Hacker News new | ask | show | jobs
by packetlost 695 days ago
Yeah, and it's generally good to be RAM limited instead of CPU, no? The alternative is blowing a bunch of time on syscalls and OS scheduler overhead.

Also the virtual threads run on a "traditional" thread pool to my understanding, so you can just tweak the number of worker threads to cap the total concurrency.

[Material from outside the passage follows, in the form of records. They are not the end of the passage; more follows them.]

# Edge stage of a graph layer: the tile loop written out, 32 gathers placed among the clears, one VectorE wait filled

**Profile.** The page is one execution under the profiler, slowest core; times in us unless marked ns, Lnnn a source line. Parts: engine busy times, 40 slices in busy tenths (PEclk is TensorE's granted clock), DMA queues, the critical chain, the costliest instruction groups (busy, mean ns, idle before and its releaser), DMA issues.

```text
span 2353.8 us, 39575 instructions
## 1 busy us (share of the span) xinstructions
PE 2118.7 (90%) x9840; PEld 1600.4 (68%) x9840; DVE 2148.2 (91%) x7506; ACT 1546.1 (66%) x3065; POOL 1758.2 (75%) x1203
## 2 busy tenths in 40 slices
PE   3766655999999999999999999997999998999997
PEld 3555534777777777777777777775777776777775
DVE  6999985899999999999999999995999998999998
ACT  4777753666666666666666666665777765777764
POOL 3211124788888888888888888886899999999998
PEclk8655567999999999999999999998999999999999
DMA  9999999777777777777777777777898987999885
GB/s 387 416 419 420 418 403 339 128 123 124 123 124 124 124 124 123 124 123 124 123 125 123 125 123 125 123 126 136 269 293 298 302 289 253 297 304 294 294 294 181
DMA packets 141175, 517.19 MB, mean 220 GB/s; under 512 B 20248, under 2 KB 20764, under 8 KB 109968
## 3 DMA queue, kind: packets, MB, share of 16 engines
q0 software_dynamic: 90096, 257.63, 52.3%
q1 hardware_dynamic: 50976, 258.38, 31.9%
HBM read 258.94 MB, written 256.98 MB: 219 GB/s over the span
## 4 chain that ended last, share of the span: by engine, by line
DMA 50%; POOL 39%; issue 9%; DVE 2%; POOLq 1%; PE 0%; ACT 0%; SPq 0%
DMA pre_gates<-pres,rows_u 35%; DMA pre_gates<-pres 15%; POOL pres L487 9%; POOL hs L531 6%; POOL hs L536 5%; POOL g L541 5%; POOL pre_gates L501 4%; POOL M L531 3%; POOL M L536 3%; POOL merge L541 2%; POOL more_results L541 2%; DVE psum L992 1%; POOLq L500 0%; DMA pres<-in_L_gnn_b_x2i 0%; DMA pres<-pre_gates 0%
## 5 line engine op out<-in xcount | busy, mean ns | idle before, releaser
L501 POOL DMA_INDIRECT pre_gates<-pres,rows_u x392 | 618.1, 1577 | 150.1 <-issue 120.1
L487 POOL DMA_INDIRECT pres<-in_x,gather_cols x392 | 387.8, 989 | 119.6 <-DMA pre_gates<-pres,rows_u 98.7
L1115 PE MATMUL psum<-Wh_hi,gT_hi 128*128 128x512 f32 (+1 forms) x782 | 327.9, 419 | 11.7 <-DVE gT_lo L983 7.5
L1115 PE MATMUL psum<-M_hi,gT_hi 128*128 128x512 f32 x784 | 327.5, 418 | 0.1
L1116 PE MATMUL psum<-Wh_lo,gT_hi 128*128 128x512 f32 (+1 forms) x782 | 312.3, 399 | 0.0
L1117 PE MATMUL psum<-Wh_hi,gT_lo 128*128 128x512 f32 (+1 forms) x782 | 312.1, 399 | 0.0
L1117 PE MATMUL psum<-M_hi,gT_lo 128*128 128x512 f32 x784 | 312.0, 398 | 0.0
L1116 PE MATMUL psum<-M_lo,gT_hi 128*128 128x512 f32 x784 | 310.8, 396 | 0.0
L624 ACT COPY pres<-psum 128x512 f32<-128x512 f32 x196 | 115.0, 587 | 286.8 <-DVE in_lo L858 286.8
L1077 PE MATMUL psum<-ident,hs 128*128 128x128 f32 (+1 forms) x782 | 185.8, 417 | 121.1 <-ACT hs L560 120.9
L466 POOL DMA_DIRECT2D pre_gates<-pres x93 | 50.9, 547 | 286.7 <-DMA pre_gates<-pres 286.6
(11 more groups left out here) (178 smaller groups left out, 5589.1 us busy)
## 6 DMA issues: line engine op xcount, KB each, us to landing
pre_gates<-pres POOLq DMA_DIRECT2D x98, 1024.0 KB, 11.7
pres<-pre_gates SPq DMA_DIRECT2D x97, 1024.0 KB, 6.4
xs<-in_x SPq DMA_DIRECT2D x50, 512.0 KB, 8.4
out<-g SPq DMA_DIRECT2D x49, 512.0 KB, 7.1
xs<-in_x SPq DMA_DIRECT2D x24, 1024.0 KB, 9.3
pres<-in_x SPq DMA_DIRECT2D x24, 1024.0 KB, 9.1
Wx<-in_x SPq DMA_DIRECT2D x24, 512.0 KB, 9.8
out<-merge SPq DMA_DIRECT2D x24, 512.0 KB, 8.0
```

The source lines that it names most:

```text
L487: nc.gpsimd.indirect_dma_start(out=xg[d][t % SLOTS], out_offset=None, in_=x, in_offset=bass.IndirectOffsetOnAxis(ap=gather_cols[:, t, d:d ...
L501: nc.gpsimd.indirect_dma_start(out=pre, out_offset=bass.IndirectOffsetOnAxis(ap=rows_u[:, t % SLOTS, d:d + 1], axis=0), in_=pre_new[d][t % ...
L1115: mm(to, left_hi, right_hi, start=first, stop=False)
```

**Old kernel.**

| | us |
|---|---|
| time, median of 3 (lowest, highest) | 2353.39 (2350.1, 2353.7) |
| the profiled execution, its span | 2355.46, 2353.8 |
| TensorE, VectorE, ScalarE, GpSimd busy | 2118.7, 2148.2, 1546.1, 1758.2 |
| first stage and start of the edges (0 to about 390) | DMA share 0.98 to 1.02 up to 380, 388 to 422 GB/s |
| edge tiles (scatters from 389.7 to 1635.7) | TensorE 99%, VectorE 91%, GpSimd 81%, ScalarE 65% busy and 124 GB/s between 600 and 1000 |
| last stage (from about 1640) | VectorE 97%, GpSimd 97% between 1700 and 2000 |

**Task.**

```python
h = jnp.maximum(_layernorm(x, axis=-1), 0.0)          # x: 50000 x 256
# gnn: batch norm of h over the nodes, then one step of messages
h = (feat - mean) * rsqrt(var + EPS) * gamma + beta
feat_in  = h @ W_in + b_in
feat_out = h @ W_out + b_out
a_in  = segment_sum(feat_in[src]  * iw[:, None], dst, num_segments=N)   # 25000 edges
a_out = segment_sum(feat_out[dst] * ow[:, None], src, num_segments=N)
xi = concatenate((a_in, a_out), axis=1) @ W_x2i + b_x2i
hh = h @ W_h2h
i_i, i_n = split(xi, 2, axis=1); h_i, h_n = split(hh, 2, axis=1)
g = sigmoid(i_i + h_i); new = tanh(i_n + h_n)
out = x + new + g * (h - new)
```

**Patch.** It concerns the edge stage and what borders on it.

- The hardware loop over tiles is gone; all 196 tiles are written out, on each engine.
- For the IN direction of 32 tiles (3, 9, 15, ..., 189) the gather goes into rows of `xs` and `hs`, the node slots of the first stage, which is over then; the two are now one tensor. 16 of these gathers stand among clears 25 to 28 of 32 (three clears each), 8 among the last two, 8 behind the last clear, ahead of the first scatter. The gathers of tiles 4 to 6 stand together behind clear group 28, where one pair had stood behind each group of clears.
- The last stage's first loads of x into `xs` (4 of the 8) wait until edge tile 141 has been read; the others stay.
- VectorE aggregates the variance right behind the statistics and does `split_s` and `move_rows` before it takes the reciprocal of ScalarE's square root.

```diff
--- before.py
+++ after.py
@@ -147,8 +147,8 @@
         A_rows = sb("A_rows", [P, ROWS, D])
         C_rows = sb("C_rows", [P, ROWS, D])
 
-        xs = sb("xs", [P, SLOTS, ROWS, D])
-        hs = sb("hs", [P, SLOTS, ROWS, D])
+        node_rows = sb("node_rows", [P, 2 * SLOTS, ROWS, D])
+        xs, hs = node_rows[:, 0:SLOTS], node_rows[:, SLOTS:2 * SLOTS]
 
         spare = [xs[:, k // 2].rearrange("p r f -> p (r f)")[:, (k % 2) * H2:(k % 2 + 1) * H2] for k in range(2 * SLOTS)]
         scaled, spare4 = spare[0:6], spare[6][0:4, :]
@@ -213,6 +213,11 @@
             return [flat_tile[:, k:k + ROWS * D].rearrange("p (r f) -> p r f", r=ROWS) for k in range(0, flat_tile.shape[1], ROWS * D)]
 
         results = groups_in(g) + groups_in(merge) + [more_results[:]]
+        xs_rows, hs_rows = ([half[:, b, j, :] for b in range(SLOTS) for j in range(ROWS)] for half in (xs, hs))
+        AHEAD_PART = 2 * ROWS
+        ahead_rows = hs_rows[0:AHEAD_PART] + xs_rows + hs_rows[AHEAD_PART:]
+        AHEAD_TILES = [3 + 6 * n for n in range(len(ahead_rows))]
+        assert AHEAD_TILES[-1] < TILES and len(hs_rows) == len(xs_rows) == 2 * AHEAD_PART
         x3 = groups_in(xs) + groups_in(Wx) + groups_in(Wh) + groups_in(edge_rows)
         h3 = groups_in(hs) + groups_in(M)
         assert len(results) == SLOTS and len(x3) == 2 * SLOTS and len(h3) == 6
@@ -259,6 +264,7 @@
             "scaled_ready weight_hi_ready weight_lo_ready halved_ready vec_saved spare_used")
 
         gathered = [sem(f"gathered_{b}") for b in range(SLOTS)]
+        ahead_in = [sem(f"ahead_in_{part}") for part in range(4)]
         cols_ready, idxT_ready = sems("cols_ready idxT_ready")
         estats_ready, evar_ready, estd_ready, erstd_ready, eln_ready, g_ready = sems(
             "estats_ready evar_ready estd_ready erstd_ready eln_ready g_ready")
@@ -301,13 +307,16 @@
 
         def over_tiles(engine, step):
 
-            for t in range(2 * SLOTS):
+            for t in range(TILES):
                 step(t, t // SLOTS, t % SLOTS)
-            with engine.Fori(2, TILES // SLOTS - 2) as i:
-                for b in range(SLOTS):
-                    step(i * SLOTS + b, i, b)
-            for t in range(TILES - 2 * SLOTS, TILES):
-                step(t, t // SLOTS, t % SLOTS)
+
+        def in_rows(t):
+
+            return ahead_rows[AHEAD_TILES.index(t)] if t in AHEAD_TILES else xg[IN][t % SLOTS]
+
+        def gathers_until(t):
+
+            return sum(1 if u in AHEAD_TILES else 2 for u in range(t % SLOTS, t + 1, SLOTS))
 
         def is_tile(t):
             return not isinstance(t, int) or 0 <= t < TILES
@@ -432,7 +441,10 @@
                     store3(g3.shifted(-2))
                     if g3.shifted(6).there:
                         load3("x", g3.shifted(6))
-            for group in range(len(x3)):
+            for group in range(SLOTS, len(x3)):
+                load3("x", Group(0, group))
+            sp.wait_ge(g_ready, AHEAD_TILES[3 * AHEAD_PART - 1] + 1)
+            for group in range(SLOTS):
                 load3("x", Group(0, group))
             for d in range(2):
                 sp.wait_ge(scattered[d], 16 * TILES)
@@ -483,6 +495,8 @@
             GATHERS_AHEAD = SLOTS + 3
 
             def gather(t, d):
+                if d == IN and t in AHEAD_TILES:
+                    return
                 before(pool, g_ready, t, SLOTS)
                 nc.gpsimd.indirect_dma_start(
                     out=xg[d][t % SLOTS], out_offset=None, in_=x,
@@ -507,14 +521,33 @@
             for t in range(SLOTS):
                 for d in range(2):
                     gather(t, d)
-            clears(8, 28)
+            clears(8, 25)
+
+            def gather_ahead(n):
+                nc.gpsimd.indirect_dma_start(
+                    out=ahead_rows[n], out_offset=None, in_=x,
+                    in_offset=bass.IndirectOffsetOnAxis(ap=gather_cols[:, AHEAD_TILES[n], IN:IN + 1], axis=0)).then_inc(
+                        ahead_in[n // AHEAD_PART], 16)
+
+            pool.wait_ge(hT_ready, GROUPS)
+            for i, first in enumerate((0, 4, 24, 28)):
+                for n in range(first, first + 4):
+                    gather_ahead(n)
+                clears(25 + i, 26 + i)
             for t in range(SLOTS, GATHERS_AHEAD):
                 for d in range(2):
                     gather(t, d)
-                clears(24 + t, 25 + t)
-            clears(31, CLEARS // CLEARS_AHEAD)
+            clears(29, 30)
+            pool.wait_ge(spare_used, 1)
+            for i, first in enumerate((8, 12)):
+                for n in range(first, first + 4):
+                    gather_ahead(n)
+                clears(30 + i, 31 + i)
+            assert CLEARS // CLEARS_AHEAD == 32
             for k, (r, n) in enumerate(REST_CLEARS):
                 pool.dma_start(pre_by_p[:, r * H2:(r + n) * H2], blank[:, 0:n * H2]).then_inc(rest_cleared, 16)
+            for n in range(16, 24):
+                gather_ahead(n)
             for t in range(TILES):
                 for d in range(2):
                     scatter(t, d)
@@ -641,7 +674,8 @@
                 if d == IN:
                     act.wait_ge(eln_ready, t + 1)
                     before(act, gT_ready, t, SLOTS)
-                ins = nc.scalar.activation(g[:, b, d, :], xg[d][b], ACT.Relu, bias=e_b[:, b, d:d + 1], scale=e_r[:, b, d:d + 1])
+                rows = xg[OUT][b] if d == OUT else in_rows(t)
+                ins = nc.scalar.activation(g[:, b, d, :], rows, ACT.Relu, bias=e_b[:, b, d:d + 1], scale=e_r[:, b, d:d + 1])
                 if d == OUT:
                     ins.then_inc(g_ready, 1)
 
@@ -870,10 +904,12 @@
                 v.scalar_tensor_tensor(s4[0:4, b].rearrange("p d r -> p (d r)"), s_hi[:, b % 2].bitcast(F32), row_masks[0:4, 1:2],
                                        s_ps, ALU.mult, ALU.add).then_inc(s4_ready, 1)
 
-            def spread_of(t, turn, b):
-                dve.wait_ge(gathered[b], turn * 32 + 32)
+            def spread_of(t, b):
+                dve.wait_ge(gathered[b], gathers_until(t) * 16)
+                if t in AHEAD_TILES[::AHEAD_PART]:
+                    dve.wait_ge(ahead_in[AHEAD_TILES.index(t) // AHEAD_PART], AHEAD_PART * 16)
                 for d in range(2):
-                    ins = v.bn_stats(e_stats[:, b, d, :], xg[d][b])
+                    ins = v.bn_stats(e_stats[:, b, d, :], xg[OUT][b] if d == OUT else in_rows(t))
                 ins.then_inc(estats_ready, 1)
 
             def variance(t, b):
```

The benefit is it's overall more efficient (in the general case) and lets you write linear blocking code (as opposed to function coloring). You don't have to use it, but it's nice that it's there. Now hopefully Valhalla actually makes it in eventually

1 comments

The OS scheduler is still there (for the carrier threads), but now you've added on top of that FJ pool based scheduler overhead. Although virtual threads don't have the syscall overhead when they block, there's a new cost caused by allocating the internal continuation object, and copying state into it. This puts more pressure on the garbage collector. Context switching cost due to CPU cache thrashing doesn't go away regardless of which type of thread you're using.

I've not yet seen a study that shows that virtual threads offer a huge benefit. The Open Liberty study suggests that they're worse than the existing platform threads.

> The OS scheduler is still there (for the carrier threads), but now you've added on top of that FJ pool based scheduler overhead.

Ideally carrier threads would be pinned to isolated cpu cores, which removes most aspects of OS scheduler from the picture

> I've not yet seen a study that shows that virtual threads offer a huge benefit.

Not exactly Java virtual threads, but a study on how userland threads beat kernel threads.

https://cs.uwaterloo.ca/~mkarsten/papers/sigmetrics2020.html

For quick results, check figures 11 and 15 from the (preprint) paper. Userland threads ("fred") have ~50% higher throughput while having orders of magnitude better latency at high load levels, in a real-world application (memcached).

The study says there's surprising performance problems with Java's virtual thread implementation. Their test of throughput was also hilarious, they put 2000 OS threads vs 2000 virtual threads: most of the time OS threads don't start falling apart until 100k+ threads. You can architect an application such that you can handle 200k simultaneous connections using platform-thread-per-core, but it's harder to reason about than the linear, blocking code that virtual threads and async allow for.

> Context switching cost due to CPU cache thrashing doesn't go away regardless of which type of thread you're using.

Except it's not a context switch? You're jumping to another instruction in the program, one that should be very predictable. You might lose your cache, but it will depend on a ton of factors.

> there's a new cost caused by allocating the internal continuation object, and copying state into it.

This is more of a problem with the implementation (not every virtual thread language does it this way), but yeah this is more overhead on the application. I assume there's improvements that can be made to ease GC pressure, like using object pools.

Usually virtual threads are a memory vs CPU tradeoff that you typically use in massively concurrent IO-bound applications. Total throughput should take over platform threads with hundreds of thousands of connections, but below that probably perform worse, I'm not that surprised by that.

> Except it's not a context switch? You're jumping to another instruction in the program, one that should be very predictable. You might lose your cache, but it will depend on a ton of factors.

Java virtual threads are stackful; they have to save and restore the stack every time they mount a different virtual thread to the platform thread. They do this by naive[0] copying of the stack out to a heap allocation and then back again, every time. That's clearly a context switch that you're paying for; it's just not in the kernel. I believe this is what the person you're replying to is talking about.

[0] Not totally naive. They do take some effort to copy only subsets of the stack if they can get away with it. But it's still all done by copies. I don't know enough to understand why they need to copy and can't just swap stack pointers. I think it's related to the need to dynamically grow the stack when the thread is active vs. having a fixed size heap allocation to store the stack copy.